Try it » Would you please copy every line below that includes the string "MATMUL"?

BEGIN

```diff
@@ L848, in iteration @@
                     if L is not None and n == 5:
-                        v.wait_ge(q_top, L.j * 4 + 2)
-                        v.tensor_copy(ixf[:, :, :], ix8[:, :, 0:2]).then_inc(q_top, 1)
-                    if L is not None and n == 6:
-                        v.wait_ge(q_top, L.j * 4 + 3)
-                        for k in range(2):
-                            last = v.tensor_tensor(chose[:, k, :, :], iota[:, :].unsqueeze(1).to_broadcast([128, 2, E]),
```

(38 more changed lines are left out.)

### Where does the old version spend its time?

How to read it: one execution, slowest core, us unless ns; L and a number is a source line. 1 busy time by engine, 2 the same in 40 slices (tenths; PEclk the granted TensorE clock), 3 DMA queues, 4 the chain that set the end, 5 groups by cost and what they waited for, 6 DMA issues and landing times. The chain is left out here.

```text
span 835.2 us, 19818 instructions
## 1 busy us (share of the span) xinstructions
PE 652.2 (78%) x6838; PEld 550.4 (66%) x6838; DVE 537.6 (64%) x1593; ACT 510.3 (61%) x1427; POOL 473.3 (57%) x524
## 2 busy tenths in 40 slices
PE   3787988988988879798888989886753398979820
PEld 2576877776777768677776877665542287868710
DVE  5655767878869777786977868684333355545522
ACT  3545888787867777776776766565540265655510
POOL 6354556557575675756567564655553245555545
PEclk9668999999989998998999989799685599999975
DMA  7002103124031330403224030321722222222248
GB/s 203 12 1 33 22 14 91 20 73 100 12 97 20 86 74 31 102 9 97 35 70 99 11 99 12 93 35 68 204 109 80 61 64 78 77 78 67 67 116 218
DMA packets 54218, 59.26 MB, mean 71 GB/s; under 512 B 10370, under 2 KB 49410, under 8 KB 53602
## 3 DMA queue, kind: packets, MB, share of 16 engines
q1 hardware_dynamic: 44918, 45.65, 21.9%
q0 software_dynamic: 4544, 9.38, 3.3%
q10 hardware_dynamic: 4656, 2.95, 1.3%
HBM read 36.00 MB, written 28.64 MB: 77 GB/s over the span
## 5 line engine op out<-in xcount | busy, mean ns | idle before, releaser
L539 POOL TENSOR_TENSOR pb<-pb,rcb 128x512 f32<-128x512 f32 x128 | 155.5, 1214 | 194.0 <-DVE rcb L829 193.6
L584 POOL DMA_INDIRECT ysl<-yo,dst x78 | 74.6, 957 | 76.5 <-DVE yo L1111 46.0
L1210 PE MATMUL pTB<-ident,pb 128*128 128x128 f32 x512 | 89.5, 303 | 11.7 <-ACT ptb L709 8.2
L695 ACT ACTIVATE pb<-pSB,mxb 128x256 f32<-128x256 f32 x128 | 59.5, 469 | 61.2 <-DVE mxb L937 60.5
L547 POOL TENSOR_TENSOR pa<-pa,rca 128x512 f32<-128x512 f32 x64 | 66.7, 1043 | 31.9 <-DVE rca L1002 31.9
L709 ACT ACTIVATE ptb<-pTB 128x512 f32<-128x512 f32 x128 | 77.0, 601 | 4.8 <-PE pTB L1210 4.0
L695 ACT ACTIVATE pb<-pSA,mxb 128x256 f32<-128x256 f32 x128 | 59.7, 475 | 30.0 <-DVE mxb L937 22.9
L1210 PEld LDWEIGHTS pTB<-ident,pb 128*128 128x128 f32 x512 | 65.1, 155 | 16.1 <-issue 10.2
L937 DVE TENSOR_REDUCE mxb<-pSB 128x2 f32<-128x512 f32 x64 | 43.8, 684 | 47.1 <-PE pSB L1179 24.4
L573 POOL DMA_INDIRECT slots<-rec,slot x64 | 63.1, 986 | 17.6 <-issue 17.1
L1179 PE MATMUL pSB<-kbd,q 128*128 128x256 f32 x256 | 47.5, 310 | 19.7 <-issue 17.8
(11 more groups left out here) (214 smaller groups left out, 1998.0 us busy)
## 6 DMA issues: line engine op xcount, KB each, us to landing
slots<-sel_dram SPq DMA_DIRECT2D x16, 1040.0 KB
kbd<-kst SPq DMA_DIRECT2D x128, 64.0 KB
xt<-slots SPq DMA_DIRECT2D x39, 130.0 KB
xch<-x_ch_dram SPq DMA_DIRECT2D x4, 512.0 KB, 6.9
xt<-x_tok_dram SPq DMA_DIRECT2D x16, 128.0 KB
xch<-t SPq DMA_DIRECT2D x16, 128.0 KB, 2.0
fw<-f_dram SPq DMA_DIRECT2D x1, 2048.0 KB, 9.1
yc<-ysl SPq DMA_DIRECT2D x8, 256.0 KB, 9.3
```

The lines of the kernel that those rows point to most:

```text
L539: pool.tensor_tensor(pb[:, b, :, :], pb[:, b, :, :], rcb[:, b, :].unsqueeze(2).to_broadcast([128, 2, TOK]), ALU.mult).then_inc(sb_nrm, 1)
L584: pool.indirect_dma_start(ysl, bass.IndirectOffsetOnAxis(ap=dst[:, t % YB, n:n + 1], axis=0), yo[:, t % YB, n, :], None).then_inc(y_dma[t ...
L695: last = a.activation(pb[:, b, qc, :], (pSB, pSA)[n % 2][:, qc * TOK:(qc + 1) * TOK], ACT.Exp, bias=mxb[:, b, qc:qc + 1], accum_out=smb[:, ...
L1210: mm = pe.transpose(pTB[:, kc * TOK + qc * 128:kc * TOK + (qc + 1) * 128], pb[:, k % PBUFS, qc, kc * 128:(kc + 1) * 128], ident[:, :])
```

END

Your response »
L1210 PE MATMUL pTB<-ident,pb 128*128 128x128 f32 x512 | 89.5, 303 | 11.7 <-ACT ptb L709 8.2
L1179 PE MATMUL pSB<-kbd,q 128*128 128x256 f32 x256 | 47.5, 310 | 19.7 <-issue 17.8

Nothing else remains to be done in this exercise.